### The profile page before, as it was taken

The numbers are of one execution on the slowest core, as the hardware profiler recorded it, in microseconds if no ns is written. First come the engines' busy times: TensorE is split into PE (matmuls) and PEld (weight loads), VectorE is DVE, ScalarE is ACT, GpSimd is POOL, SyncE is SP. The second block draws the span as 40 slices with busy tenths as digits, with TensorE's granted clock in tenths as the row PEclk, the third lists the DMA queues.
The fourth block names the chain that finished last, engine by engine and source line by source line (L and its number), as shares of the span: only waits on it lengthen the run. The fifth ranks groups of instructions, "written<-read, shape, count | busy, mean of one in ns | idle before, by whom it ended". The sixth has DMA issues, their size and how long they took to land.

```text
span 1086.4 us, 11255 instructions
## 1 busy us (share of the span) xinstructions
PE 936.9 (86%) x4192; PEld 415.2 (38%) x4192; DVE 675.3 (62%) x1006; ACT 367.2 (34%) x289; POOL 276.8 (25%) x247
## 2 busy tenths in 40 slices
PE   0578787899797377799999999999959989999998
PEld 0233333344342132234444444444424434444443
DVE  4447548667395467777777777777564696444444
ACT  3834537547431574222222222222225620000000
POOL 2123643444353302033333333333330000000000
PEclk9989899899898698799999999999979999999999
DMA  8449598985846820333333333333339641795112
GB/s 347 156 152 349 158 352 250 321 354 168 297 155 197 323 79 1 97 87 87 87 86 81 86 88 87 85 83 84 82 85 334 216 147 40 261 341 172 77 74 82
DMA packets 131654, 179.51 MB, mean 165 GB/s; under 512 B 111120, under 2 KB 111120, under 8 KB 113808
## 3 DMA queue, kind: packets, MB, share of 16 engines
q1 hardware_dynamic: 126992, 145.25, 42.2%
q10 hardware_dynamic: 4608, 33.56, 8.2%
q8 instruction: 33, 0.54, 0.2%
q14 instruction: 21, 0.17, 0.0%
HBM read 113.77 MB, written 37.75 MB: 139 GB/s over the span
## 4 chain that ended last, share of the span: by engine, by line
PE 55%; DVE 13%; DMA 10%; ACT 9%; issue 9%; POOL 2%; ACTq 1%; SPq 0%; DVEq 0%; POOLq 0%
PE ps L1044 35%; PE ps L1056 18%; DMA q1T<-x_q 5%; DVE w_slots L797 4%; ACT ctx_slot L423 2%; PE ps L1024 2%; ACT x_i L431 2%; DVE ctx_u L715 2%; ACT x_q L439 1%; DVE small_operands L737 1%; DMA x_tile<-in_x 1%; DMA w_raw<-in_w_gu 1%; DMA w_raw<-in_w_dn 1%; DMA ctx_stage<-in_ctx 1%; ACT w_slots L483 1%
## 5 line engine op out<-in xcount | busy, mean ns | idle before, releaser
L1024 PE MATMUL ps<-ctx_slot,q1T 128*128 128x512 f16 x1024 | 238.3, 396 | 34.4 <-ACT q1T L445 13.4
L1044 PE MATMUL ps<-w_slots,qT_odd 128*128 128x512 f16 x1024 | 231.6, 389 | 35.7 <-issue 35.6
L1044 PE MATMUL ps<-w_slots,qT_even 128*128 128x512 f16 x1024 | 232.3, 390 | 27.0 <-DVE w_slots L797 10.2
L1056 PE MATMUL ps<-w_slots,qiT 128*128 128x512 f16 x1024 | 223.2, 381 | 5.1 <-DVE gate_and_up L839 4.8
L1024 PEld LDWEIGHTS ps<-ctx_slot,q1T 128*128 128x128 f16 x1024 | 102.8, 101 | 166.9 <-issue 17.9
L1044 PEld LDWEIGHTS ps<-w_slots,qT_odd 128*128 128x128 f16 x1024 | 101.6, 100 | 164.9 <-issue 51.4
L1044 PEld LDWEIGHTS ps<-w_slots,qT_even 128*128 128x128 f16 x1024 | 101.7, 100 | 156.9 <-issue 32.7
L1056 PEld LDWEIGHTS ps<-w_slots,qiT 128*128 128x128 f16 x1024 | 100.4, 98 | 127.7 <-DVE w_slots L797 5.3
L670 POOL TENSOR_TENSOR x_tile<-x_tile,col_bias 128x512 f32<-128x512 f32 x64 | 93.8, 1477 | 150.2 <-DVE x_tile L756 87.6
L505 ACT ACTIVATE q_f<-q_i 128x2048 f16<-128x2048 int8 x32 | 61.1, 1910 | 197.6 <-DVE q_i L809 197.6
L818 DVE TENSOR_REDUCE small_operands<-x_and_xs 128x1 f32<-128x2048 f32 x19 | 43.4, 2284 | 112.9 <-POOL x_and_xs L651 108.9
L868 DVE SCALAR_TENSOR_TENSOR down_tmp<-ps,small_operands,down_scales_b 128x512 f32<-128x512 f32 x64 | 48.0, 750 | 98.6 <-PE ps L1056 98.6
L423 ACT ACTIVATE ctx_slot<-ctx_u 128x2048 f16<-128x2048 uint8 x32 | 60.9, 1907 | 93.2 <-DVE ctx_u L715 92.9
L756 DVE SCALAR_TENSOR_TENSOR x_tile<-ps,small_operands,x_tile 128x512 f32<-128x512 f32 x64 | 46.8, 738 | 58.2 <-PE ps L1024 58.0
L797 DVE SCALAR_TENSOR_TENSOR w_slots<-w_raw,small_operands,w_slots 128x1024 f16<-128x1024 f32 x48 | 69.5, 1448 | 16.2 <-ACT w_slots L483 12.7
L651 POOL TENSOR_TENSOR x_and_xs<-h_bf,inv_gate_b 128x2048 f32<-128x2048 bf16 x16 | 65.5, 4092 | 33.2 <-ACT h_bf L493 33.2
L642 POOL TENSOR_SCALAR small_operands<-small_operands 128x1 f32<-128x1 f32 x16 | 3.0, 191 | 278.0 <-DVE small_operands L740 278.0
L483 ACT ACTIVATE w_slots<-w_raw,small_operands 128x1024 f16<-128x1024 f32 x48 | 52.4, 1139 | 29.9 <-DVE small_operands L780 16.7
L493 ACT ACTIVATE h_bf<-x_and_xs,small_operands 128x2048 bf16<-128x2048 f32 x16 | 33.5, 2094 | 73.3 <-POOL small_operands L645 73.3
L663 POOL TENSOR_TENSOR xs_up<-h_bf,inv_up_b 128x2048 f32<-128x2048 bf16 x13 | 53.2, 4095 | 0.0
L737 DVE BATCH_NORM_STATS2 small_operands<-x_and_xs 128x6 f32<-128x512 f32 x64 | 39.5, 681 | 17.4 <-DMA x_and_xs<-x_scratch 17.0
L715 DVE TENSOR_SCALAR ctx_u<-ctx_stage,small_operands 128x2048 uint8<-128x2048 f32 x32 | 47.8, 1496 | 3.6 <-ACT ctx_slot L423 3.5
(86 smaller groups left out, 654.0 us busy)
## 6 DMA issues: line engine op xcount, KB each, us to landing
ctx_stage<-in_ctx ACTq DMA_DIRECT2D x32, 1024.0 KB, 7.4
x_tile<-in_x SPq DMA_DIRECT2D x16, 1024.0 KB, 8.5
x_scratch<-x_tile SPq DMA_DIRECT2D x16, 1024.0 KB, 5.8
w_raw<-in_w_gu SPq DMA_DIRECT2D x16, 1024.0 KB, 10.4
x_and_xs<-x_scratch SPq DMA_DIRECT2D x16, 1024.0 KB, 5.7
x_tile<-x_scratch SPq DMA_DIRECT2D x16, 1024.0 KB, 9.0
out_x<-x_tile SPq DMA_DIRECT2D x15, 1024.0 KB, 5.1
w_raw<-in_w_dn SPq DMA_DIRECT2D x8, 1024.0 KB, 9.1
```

========================

◆ **WHAT YOU HAVE TO DO**
The expected result is every record above, duplicated exactly.

◆ **RESULT**
### The profile page before, as it was taken

The numbers are of one execution on the slowest core, as the hardware profiler recorded it, in microseconds if no ns is written. First come the engines' busy times: TensorE is split into PE (matmuls) and PEld (weight loads), VectorE is DVE, ScalarE is ACT, GpSimd is POOL, SyncE is SP. The second block draws the span as 40 slices with busy tenths as digits, with TensorE's granted clock in tenths as the row PEclk, the third lists the DMA queues.
The fourth block names the chain that finished last, engine by engine and source line by source line (L and its number), as shares of the span: only waits on it lengthen the run. The fifth ranks groups of instructions, "written<-read, shape, count | busy, mean of one in ns | idle before, by whom it ended". The sixth has DMA issues, their size and how long they took to land.

```text
span 1086.4 us, 11255 instructions
## 1 busy us (share of the span) xinstructions
PE 936.9 (86%) x4192; PEld 415.2 (38%) x4192; DVE 675.3 (62%) x1006; ACT 367.2 (34%) x289; POOL 276.8 (25%) x247
## 2 busy tenths in 40 slices
PE   0578787899797377799999999999959989999998
PEld 0233333344342132234444444444424434444443
DVE  4447548667395467777777777777564696444444
ACT  3834537547431574222222222222225620000000
POOL 2123643444353302033333333333330000000000
PEclk9989899899898698799999999999979999999999
DMA  8449598985846820333333333333339641795112
GB/s 347 156 152 349 158 352 250 321 354 168 297 155 197 323 79 1 97 87 87 87 86 81 86 88 87 85 83 84 82 85 334 216 147 40 261 341 172 77 74 82
DMA packets 131654, 179.51 MB, mean 165 GB/s; under 512 B 111120, under 2 KB 111120, under 8 KB 113808
## 3 DMA queue, kind: packets, MB, share of 16 engines
q1 hardware_dynamic: 126992, 145.25, 42.2%
q10 hardware_dynamic: 4608, 33.56, 8.2%
q8 instruction: 33, 0.54, 0.2%
q14 instruction: 21, 0.17, 0.0%
HBM read 113.77 MB, written 37.75 MB: 139 GB/s over the span
## 4 chain that ended last, share of the span: by engine, by line
PE 55%; DVE 13%; DMA 10%; ACT 9%; issue 9%; POOL 2%; ACTq 1%; SPq 0%; DVEq 0%; POOLq 0%
PE ps L1044 35%; PE ps L1056 18%; DMA q1T<-x_q 5%; DVE w_slots L797 4%; ACT ctx_slot L423 2%; PE ps L1024 2%; ACT x_i L431 2%; DVE ctx_u L715 2%; ACT x_q L439 1%; DVE small_operands L737 1%; DMA x_tile<-in_x 1%; DMA w_raw<-in_w_gu 1%; DMA w_raw<-in_w_dn 1%; DMA ctx_stage<-in_ctx 1%; ACT w_slots L483 1%
## 5 line engine op out<-in xcount | busy, mean ns | idle before, releaser
L1024 PE MATMUL ps<-ctx_slot,q1T 128*128 128x512 f16 x1024 | 238.3, 396 | 34.4 <-ACT q1T L445 13.4
L1044 PE MATMUL ps<-w_slots,qT_odd 128*128 128x512 f16 x1024 | 231.6, 389 | 35.7 <-issue 35.6
L1044 PE MATMUL ps<-w_slots,qT_even 128*128 128x512 f16 x1024 | 232.3, 390 | 27.0 <-DVE w_slots L797 10.2
L1056 PE MATMUL ps<-w_slots,qiT 128*128 128x512 f16 x1024 | 223.2, 381 | 5.1 <-DVE gate_and_up L839 4.8
L1024 PEld LDWEIGHTS ps<-ctx_slot,q1T 128*128 128x128 f16 x1024 | 102.8, 101 | 166.9 <-issue 17.9
L1044 PEld LDWEIGHTS ps<-w_slots,qT_odd 128*128 128x128 f16 x1024 | 101.6, 100 | 164.9 <-issue 51.4
L1044 PEld LDWEIGHTS ps<-w_slots,qT_even 128*128 128x128 f16 x1024 | 101.7, 100 | 156.9 <-issue 32.7
L1056 PEld LDWEIGHTS ps<-w_slots,qiT 128*128 128x128 f16 x1024 | 100.4, 98 | 127.7 <-DVE w_slots L797 5.3
L670 POOL TENSOR_TENSOR x_tile<-x_tile,col_bias 128x512 f32<-128x512 f32 x64 | 93.8, 1477 | 150.2 <-DVE x_tile L756 87.6
L505 ACT ACTIVATE q_f<-q_i 128x2048 f16<-128x2048 int8 x32 | 61.1, 1910 | 197.6 <-DVE q_i L809 197.6
L818 DVE TENSOR_REDUCE small_operands<-x_and_xs 128x1 f32<-128x2048 f32 x19 | 43.4, 2284 | 112.9 <-POOL x_and_xs L651 108.9
L868 DVE SCALAR_TENSOR_TENSOR down_tmp<-ps,small_operands,down_scales_b 128x512 f32<-128x512 f32 x64 | 48.0, 750 | 98.6 <-PE ps L1056 98.6
L423 ACT ACTIVATE ctx_slot<-ctx_u 128x2048 f16<-128x2048 uint8 x32 | 60.9, 1907 | 93.2 <-DVE ctx_u L715 92.9
L756 DVE SCALAR_TENSOR_TENSOR x_tile<-ps,small_operands,x_tile 128x512 f32<-128x512 f32 x64 | 46.8, 738 | 58.2 <-PE ps L1024 58.0
L797 DVE SCALAR_TENSOR_TENSOR w_slots<-w_raw,small_operands,w_slots 128x1024 f16<-128x1024 f32 x48 | 69.5, 1448 | 16.2 <-ACT w_slots L483 12.7
L651 POOL TENSOR_TENSOR x_and_xs<-h_bf,inv_gate_b 128x2048 f32<-128x2048 bf16 x16 | 65.5, 4092 | 33.2 <-ACT h_bf L493 33.2
L642 POOL TENSOR_SCALAR small_operands<-small_operands 128x1 f32<-128x1 f32 x16 | 3.0, 191 | 278.0 <-DVE small_operands L740 278.0
L483 ACT ACTIVATE w_slots<-w_raw,small_operands 128x1024 f16<-128x1024 f32 x48 | 52.4, 1139 | 29.9 <-DVE small_operands L780 16.7
L493 ACT ACTIVATE h_bf<-x_and_xs,small_operands 128x2048 bf16<-128x2048 f32 x16 | 33.5, 2094 | 73.3 <-POOL small_operands L645 73.3
L663 POOL TENSOR_TENSOR xs_up<-h_bf,inv_up_b 128x2048 f32<-128x2048 bf16 x13 | 53.2, 4095 | 0.0
L737 DVE BATCH_NORM_STATS2 small_operands<-x_and_xs 128x6 f32<-128x512 f32 x64 | 39.5, 681 | 17.4 <-DMA x_and_xs<-x_scratch 17.0
L715 DVE TENSOR_SCALAR ctx_u<-ctx_stage,small_operands 128x2048 uint8<-128x2048 f32 x32 | 47.8, 1496 | 3.6 <-ACT ctx_slot L423 3.5
(86 smaller groups left out, 654.0 us busy)
## 6 DMA issues: line engine op xcount, KB each, us to landing
ctx_stage<-in_ctx ACTq DMA_DIRECT2D x32, 1024.0 KB, 7.4
x_tile<-in_x SPq DMA_DIRECT2D x16, 1024.0 KB, 8.5
x_scratch<-x_tile SPq DMA_DIRECT2D x16, 1024.0 KB, 5.8
w_raw<-in_w_gu SPq DMA_DIRECT2D x16, 1024.0 KB, 10.4
x_and_xs<-x_scratch SPq DMA_DIRECT2D x16, 1024.0 KB, 5.7
x_tile<-x_scratch SPq DMA_DIRECT2D x16, 1024.0 KB, 9.0
out_x<-x_tile SPq DMA_DIRECT2D x15, 1024.0 KB, 5.1
w_raw<-in_w_dn SPq DMA_DIRECT2D x8, 1024.0 KB, 9.1
```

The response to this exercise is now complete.